--- Data for the task Enclosed Below ---

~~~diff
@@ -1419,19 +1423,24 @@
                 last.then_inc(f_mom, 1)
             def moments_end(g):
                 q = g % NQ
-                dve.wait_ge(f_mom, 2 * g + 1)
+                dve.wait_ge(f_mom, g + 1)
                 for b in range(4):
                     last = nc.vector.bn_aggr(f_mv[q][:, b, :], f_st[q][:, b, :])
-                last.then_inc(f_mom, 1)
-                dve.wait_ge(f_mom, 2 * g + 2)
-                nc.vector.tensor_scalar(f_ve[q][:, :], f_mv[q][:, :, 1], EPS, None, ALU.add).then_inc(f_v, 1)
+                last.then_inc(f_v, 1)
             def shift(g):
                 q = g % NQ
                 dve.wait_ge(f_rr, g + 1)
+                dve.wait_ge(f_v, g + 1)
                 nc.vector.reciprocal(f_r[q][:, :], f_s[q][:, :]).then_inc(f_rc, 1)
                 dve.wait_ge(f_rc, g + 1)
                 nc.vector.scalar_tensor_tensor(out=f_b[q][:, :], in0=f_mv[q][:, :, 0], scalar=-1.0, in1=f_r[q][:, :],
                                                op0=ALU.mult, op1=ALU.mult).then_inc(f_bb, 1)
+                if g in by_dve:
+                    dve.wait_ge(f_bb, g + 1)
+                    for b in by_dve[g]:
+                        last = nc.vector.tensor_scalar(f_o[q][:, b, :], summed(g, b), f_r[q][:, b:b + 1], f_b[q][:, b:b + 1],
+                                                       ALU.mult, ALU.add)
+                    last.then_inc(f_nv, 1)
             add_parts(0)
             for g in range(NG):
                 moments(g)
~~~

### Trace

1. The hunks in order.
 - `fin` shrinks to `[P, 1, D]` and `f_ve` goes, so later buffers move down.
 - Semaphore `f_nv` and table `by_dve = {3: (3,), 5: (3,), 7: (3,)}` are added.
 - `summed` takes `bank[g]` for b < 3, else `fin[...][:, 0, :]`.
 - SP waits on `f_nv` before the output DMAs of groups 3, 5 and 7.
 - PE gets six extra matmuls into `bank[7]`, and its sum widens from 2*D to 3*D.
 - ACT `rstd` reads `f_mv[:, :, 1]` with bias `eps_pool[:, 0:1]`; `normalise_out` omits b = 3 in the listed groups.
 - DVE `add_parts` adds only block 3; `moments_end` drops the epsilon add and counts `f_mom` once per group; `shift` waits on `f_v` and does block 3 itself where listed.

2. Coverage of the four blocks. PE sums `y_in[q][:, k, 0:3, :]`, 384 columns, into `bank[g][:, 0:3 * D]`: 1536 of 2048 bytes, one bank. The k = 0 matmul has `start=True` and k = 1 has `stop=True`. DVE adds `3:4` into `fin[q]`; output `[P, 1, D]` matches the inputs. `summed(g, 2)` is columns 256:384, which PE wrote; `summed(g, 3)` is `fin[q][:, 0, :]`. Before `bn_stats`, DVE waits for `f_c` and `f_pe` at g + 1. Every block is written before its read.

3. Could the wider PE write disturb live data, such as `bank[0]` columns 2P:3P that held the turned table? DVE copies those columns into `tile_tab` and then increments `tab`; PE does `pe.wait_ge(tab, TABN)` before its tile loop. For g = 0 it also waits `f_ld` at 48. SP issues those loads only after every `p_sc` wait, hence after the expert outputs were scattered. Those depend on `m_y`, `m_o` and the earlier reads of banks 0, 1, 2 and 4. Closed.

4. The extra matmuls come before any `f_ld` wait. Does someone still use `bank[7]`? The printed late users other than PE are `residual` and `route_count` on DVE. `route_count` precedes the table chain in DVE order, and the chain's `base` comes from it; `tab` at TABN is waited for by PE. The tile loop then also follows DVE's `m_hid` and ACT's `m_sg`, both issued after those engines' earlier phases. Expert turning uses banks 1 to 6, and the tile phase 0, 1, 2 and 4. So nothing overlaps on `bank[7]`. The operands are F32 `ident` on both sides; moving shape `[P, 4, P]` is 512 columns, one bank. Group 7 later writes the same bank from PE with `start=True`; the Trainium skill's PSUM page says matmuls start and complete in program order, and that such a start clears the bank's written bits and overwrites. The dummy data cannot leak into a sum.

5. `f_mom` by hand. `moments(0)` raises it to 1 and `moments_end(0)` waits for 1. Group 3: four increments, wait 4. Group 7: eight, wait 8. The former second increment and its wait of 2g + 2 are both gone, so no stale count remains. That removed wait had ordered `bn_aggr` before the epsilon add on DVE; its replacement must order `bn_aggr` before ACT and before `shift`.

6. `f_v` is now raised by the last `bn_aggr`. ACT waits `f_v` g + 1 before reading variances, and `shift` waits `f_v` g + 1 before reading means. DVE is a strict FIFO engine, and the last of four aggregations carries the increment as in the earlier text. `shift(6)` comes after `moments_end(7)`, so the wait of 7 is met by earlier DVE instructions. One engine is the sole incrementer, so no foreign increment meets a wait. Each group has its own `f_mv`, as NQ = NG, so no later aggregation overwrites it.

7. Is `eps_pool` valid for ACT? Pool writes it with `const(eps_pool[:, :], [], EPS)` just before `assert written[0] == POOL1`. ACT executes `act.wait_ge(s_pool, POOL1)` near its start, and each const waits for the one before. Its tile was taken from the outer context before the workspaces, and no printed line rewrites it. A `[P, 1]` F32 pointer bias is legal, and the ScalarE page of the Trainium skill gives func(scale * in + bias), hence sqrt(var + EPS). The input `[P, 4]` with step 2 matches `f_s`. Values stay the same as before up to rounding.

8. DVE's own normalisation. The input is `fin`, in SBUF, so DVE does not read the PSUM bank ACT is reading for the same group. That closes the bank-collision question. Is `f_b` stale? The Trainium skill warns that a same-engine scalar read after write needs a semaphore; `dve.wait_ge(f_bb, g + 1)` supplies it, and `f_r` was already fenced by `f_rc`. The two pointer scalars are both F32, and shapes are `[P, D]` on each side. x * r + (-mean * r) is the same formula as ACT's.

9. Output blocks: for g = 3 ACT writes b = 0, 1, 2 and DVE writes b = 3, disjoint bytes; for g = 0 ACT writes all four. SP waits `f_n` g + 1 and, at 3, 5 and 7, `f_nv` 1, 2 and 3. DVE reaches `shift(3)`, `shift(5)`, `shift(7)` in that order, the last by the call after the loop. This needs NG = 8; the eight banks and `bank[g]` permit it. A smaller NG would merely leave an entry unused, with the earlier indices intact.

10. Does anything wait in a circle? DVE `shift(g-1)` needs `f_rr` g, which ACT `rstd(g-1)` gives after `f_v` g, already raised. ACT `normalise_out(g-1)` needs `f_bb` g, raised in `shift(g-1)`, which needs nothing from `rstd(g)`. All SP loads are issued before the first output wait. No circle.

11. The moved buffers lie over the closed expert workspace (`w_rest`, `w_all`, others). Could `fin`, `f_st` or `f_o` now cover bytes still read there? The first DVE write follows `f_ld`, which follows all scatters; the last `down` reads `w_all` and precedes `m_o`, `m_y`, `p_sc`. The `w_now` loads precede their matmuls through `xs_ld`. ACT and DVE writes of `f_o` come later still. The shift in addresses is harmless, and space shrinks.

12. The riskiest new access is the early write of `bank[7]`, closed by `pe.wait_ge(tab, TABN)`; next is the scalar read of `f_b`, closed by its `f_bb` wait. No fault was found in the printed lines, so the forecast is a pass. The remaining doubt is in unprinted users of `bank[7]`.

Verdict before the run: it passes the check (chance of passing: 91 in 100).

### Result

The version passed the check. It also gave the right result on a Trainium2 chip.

--- End of Enclosed Data for the task ---

--- Exercise requirements ---
Each line must be given again exactly as written above.

--- Answer space ---
~~~diff
@@ -1419,19 +1423,24 @@
                 last.then_inc(f_mom, 1)
             def moments_end(g):
                 q = g % NQ
-                dve.wait_ge(f_mom, 2 * g + 1)
+                dve.wait_ge(f_mom, g + 1)
                 for b in range(4):
                     last = nc.vector.bn_aggr(f_mv[q][:, b, :], f_st[q][:, b, :])
-                last.then_inc(f_mom, 1)
-                dve.wait_ge(f_mom, 2 * g + 2)
-                nc.vector.tensor_scalar(f_ve[q][:, :], f_mv[q][:, :, 1], EPS, None, ALU.add).then_inc(f_v, 1)
+                last.then_inc(f_v, 1)
             def shift(g):
                 q = g % NQ
                 dve.wait_ge(f_rr, g + 1)
+                dve.wait_ge(f_v, g + 1)
                 nc.vector.reciprocal(f_r[q][:, :], f_s[q][:, :]).then_inc(f_rc, 1)
                 dve.wait_ge(f_rc, g + 1)
                 nc.vector.scalar_tensor_tensor(out=f_b[q][:, :], in0=f_mv[q][:, :, 0], scalar=-1.0, in1=f_r[q][:, :],
                                                op0=ALU.mult, op1=ALU.mult).then_inc(f_bb, 1)
+                if g in by_dve:
+                    dve.wait_ge(f_bb, g + 1)
+                    for b in by_dve[g]:
+                        last = nc.vector.tensor_scalar(f_o[q][:, b, :], summed(g, b), f_r[q][:, b:b + 1], f_b[q][:, b:b + 1],
+                                                       ALU.mult, ALU.add)
+                    last.then_inc(f_nv, 1)
             add_parts(0)
             for g in range(NG):
                 moments(g)
~~~

### Trace

1. The hunks in order.
 - `fin` shrinks to `[P, 1, D]` and `f_ve` goes, so later buffers move down.
 - Semaphore `f_nv` and table `by_dve = {3: (3,), 5: (3,), 7: (3,)}` are added.
 - `summed` takes `bank[g]` for b < 3, else `fin[...][:, 0, :]`.
 - SP waits on `f_nv` before the output DMAs of groups 3, 5 and 7.
 - PE gets six extra matmuls into `bank[7]`, and its sum widens from 2*D to 3*D.
 - ACT `rstd` reads `f_mv[:, :, 1]` with bias `eps_pool[:, 0:1]`; `normalise_out` omits b = 3 in the listed groups.
 - DVE `add_parts` adds only block 3; `moments_end` drops the epsilon add and counts `f_mom` once per group; `shift` waits on `f_v` and does block 3 itself where listed.

2. Coverage of the four blocks. PE sums `y_in[q][:, k, 0:3, :]`, 384 columns, into `bank[g][:, 0:3 * D]`: 1536 of 2048 bytes, one bank. The k = 0 matmul has `start=True` and k = 1 has `stop=True`. DVE adds `3:4` into `fin[q]`; output `[P, 1, D]` matches the inputs. `summed(g, 2)` is columns 256:384, which PE wrote; `summed(g, 3)` is `fin[q][:, 0, :]`. Before `bn_stats`, DVE waits for `f_c` and `f_pe` at g + 1. Every block is written before its read.

3. Could the wider PE write disturb live data, such as `bank[0]` columns 2P:3P that held the turned table? DVE copies those columns into `tile_tab` and then increments `tab`; PE does `pe.wait_ge(tab, TABN)` before its tile loop. For g = 0 it also waits `f_ld` at 48. SP issues those loads only after every `p_sc` wait, hence after the expert outputs were scattered. Those depend on `m_y`, `m_o` and the earlier reads of banks 0, 1, 2 and 4. Closed.

4. The extra matmuls come before any `f_ld` wait. Does someone still use `bank[7]`? The printed late users other than PE are `residual` and `route_count` on DVE. `route_count` precedes the table chain in DVE order, and the chain's `base` comes from it; `tab` at TABN is waited for by PE. The tile loop then also follows DVE's `m_hid` and ACT's `m_sg`, both issued after those engines' earlier phases. Expert turning uses banks 1 to 6, and the tile phase 0, 1, 2 and 4. So nothing overlaps on `bank[7]`. The operands are F32 `ident` on both sides; moving shape `[P, 4, P]` is 512 columns, one bank. Group 7 later writes the same bank from PE with `start=True`; the Trainium skill's PSUM page says matmuls start and complete in program order, and that such a start clears the bank's written bits and overwrites. The dummy data cannot leak into a sum.

5. `f_mom` by hand. `moments(0)` raises it to 1 and `moments_end(0)` waits for 1. Group 3: four increments, wait 4. Group 7: eight, wait 8. The former second increment and its wait of 2g + 2 are both gone, so no stale count remains. That removed wait had ordered `bn_aggr` before the epsilon add on DVE; its replacement must order `bn_aggr` before ACT and before `shift`.

6. `f_v` is now raised by the last `bn_aggr`. ACT waits `f_v` g + 1 before reading variances, and `shift` waits `f_v` g + 1 before reading means. DVE is a strict FIFO engine, and the last of four aggregations carries the increment as in the earlier text. `shift(6)` comes after `moments_end(7)`, so the wait of 7 is met by earlier DVE instructions. One engine is the sole incrementer, so no foreign increment meets a wait. Each group has its own `f_mv`, as NQ = NG, so no later aggregation overwrites it.

7. Is `eps_pool` valid for ACT? Pool writes it with `const(eps_pool[:, :], [], EPS)` just before `assert written[0] == POOL1`. ACT executes `act.wait_ge(s_pool, POOL1)` near its start, and each const waits for the one before. Its tile was taken from the outer context before the workspaces, and no printed line rewrites it. A `[P, 1]` F32 pointer bias is legal, and the ScalarE page of the Trainium skill gives func(scale * in + bias), hence sqrt(var + EPS). The input `[P, 4]` with step 2 matches `f_s`. Values stay the same as before up to rounding.

8. DVE's own normalisation. The input is `fin`, in SBUF, so DVE does not read the PSUM bank ACT is reading for the same group. That closes the bank-collision question. Is `f_b` stale? The Trainium skill warns that a same-engine scalar read after write needs a semaphore; `dve.wait_ge(f_bb, g + 1)` supplies it, and `f_r` was already fenced by `f_rc`. The two pointer scalars are both F32, and shapes are `[P, D]` on each side. x * r + (-mean * r) is the same formula as ACT's.

9. Output blocks: for g = 3 ACT writes b = 0, 1, 2 and DVE writes b = 3, disjoint bytes; for g = 0 ACT writes all four. SP waits `f_n` g + 1 and, at 3, 5 and 7, `f_nv` 1, 2 and 3. DVE reaches `shift(3)`, `shift(5)`, `shift(7)` in that order, the last by the call after the loop. This needs NG = 8; the eight banks and `bank[g]` permit it. A smaller NG would merely leave an entry unused, with the earlier indices intact.

10. Does anything wait in a circle? DVE `shift(g-1)` needs `f_rr` g, which ACT `rstd(g-1)` gives after `f_v` g, already raised. ACT `normalise_out(g-1)` needs `f_bb` g, raised in `shift(g-1)`, which needs nothing from `rstd(g)`. All SP loads are issued before the first output wait. No circle.

11. The moved buffers lie over the closed expert workspace (`w_rest`, `w_all`, others). Could `fin`, `f_st` or `f_o` now cover bytes still read there? The first DVE write follows `f_ld`, which follows all scatters; the last `down` reads `w_all` and precedes `m_o`, `m_y`, `p_sc`. The `w_now` loads precede their matmuls through `xs_ld`. ACT and DVE writes of `f_o` come later still. The shift in addresses is harmless, and space shrinks.

12. The riskiest new access is the early write of `bank[7]`, closed by `pe.wait_ge(tab, TABN)`; next is the scalar read of `f_b`, closed by its `f_bb` wait. No fault was found in the printed lines, so the forecast is a pass. The remaining doubt is in unprinted users of `bank[7]`.

Verdict before the run: it passes the check (chance of passing: 91 in 100).

### Result

The version passed the check. It also gave the right result on a Trainium2 chip.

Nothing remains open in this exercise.